[Source records]
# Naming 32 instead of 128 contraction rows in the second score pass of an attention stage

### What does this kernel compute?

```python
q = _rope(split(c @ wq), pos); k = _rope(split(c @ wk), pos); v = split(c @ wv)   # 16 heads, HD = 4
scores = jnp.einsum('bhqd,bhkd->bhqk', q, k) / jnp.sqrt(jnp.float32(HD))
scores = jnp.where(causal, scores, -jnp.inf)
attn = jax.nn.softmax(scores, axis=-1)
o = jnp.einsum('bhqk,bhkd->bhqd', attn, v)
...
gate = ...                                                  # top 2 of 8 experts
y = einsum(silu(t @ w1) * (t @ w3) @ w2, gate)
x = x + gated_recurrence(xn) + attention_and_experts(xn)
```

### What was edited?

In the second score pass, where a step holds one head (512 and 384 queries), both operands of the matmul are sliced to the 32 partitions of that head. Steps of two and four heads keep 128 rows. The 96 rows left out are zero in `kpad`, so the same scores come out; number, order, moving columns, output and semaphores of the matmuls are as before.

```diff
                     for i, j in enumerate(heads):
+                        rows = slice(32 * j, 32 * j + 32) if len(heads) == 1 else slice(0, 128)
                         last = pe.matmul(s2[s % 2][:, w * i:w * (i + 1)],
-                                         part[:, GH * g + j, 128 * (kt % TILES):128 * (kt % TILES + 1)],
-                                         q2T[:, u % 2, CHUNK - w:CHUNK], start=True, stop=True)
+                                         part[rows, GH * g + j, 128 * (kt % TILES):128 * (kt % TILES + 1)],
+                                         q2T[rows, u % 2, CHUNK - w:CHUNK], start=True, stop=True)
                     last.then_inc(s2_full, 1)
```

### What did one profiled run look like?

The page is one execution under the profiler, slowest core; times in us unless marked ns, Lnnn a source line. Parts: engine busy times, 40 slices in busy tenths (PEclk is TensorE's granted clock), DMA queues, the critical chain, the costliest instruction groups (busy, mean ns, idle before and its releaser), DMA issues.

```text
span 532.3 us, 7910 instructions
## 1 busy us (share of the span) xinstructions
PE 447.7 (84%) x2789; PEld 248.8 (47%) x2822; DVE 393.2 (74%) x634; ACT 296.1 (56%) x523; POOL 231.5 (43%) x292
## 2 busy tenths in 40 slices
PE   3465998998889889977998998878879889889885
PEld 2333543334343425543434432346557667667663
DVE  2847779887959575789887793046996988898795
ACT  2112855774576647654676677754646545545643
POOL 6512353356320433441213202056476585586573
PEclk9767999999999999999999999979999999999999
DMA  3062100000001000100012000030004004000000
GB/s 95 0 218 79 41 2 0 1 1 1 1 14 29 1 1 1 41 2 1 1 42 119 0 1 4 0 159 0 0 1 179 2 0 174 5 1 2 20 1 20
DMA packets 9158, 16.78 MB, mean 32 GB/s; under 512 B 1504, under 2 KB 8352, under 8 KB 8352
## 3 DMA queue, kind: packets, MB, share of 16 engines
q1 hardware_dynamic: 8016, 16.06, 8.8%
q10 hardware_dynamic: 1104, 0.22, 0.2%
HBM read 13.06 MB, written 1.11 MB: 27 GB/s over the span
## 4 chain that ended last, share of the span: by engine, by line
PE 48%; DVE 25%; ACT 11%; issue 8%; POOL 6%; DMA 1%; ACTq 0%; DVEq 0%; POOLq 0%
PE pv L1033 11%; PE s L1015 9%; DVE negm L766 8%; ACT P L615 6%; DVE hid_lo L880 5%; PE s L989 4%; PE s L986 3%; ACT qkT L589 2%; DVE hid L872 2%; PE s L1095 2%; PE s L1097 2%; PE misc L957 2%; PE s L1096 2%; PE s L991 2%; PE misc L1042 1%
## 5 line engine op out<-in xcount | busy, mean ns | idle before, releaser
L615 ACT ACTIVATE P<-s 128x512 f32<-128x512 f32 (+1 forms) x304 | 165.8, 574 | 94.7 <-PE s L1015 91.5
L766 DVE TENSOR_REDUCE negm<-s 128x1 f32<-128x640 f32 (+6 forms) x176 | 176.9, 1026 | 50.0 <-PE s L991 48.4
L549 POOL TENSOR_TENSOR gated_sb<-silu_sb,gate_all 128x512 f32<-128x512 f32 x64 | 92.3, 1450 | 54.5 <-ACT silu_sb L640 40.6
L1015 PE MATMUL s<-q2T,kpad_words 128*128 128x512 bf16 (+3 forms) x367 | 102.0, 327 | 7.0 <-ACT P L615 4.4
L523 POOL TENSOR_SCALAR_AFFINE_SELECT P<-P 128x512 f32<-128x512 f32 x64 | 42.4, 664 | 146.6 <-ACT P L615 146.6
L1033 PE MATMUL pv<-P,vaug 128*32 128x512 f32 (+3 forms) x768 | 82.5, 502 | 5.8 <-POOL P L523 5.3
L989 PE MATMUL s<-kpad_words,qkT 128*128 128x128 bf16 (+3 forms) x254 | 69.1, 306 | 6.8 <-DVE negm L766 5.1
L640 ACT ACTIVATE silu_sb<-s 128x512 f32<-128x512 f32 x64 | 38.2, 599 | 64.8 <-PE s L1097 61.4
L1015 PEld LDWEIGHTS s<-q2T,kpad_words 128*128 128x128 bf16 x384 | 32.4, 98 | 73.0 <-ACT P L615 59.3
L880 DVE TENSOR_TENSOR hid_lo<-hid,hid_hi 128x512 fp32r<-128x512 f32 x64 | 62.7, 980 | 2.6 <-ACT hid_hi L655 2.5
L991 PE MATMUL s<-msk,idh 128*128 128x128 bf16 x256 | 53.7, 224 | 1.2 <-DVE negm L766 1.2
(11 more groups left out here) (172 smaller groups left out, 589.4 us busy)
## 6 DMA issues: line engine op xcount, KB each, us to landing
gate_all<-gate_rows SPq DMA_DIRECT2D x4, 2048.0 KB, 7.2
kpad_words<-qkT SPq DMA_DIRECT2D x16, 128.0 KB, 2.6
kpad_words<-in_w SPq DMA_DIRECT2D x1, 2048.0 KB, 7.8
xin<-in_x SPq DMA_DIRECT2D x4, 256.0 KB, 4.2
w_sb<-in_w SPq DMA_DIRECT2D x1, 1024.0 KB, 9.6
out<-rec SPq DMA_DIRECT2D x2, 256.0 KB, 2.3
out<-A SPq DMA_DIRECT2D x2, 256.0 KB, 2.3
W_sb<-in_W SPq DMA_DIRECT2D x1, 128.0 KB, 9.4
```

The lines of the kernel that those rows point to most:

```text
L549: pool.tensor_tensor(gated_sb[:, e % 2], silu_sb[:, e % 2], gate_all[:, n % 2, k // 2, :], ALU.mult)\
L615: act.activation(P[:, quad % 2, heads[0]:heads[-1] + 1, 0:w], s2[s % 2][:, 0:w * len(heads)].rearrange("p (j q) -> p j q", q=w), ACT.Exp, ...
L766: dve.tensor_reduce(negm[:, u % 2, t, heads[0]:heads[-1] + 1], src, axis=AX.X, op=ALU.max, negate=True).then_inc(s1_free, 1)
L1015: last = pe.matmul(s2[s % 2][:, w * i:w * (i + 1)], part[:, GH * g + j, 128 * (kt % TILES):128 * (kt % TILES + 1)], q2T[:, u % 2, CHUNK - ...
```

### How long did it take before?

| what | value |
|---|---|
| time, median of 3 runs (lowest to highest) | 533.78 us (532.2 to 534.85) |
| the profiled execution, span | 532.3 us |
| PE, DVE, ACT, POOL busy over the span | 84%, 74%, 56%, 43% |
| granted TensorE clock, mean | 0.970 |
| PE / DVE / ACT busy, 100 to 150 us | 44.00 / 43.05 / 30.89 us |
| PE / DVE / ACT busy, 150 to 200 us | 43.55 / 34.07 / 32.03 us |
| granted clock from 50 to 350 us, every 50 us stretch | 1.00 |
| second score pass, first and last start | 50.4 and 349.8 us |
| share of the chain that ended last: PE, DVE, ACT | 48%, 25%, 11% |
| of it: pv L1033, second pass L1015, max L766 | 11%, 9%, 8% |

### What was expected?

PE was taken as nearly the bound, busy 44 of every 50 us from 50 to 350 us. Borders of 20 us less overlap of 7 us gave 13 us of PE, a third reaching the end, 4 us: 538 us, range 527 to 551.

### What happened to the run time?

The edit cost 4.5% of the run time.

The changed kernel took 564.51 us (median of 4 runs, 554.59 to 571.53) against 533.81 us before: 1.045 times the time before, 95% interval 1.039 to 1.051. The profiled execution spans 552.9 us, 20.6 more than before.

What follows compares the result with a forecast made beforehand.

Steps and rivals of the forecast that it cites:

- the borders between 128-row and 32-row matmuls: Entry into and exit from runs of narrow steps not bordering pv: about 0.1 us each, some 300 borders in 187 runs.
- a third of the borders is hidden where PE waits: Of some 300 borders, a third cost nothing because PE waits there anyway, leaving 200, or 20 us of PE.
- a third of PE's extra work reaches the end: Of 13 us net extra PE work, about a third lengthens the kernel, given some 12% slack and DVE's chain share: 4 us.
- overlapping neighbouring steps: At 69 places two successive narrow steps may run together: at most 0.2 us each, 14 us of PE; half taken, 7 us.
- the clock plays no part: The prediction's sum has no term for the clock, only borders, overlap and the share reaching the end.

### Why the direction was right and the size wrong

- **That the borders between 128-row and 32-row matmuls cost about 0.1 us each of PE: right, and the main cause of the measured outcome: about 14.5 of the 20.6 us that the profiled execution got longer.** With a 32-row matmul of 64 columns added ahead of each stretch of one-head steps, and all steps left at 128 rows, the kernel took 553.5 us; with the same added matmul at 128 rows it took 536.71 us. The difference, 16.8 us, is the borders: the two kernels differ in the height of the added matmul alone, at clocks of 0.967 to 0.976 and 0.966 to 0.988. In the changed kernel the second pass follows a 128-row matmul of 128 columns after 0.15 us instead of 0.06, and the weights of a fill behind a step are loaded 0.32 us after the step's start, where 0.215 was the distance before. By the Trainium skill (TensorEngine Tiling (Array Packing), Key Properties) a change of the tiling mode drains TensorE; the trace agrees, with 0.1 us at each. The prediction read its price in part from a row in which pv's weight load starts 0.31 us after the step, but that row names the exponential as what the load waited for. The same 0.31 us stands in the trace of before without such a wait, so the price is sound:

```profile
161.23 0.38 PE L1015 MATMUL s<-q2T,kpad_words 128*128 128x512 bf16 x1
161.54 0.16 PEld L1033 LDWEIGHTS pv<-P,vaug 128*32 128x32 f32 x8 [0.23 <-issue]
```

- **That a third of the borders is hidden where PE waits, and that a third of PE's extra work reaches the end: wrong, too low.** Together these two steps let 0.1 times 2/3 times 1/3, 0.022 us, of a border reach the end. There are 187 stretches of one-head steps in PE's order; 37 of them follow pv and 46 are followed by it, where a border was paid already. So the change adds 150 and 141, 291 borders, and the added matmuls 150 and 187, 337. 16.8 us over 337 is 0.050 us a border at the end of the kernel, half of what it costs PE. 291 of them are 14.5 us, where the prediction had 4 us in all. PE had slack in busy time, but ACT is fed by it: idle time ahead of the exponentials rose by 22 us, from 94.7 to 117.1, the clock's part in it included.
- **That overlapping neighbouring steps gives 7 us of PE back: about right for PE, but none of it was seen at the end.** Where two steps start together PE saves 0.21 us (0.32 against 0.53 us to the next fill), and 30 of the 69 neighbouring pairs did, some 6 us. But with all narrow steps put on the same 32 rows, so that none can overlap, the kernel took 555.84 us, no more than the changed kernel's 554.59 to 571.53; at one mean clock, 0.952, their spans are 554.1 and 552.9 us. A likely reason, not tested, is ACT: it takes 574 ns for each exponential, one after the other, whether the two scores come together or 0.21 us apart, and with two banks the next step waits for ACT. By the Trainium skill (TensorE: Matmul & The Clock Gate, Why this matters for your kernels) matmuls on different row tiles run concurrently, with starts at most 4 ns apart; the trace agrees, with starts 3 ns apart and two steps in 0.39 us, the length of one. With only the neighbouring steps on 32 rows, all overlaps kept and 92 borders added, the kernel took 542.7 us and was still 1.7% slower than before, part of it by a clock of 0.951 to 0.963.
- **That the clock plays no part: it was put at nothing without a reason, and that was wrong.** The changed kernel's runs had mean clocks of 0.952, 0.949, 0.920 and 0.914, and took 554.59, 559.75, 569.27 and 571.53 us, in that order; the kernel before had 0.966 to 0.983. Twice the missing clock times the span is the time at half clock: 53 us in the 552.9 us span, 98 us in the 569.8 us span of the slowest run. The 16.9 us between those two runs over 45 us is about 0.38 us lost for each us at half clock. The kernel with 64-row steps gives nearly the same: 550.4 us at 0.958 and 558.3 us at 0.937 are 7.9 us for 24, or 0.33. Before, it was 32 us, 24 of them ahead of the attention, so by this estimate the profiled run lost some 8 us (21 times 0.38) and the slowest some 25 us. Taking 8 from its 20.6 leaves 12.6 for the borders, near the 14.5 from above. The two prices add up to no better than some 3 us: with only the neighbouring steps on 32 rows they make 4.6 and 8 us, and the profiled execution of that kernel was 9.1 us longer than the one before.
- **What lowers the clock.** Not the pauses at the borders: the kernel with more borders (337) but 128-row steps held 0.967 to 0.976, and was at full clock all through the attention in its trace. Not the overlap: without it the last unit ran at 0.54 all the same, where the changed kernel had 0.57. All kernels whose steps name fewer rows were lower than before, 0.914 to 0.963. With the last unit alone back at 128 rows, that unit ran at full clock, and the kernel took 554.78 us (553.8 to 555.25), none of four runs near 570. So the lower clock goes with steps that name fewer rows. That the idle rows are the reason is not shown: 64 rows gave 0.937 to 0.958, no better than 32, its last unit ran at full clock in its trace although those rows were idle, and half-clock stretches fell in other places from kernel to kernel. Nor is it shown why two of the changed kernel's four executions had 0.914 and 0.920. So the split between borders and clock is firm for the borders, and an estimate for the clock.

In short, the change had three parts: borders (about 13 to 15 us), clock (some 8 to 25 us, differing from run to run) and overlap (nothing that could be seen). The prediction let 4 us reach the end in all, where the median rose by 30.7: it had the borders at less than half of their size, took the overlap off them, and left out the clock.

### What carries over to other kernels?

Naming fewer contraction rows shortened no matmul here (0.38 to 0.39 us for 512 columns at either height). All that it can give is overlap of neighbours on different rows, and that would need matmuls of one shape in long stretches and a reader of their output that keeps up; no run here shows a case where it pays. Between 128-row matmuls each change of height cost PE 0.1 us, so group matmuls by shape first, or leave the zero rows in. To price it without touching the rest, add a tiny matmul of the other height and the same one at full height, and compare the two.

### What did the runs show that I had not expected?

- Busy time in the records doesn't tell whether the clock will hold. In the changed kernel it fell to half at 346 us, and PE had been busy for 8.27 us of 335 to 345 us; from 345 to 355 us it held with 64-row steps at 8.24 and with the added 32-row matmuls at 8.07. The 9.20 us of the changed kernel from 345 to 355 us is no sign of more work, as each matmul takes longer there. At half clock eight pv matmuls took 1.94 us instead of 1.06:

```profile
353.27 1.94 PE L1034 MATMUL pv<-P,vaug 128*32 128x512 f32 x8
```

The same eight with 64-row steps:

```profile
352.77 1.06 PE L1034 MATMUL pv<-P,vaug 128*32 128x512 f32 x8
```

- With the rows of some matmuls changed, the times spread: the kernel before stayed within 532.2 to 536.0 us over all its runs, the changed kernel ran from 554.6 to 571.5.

▶ Your goal: Pick each line holding "work" out of the entries above and return it.

▶ Written reply:
- a third of PE's extra work reaches the end: Of 13 us net extra PE work, about a third lengthens the kernel, given some 12% slack and DVE's chain share: 4 us.
- **That a third of the borders is hidden where PE waits, and that a third of PE's extra work reaches the end: wrong, too low.** Together these two steps let 0.1 times 2/3 times 1/3, 0.022 us, of a border reach the end. There are 187 stretches of one-head steps in PE's order; 37 of them follow pv and 46 are followed by it, where a border was paid already. So the change adds 150 and 141, 291 borders, and the added matmuls 150 and 187, 337. 16.8 us over 337 is 0.050 us a border at the end of the kernel, half of what it costs PE. 291 of them are 14.5 us, where the prediction had 4 us in all. PE had slack in busy time, but ACT is fed by it: idle time ahead of the exponentials rose by 22 us, from 94.7 to 117.1, the clock's part in it included.
- Busy time in the records doesn't tell whether the clock will hold. In the changed kernel it fell to half at 346 us, and PE had been busy for 8.27 us of 335 to 345 us; from 345 to 355 us it held with 64-row steps at 8.24 and with the added 32-row matmuls at 8.07. The 9.20 us of the changed kernel from 345 to 355 us is no sign of more work, as each matmul takes longer there. At half clock eight pv matmuls took 1.94 us instead of 1.06:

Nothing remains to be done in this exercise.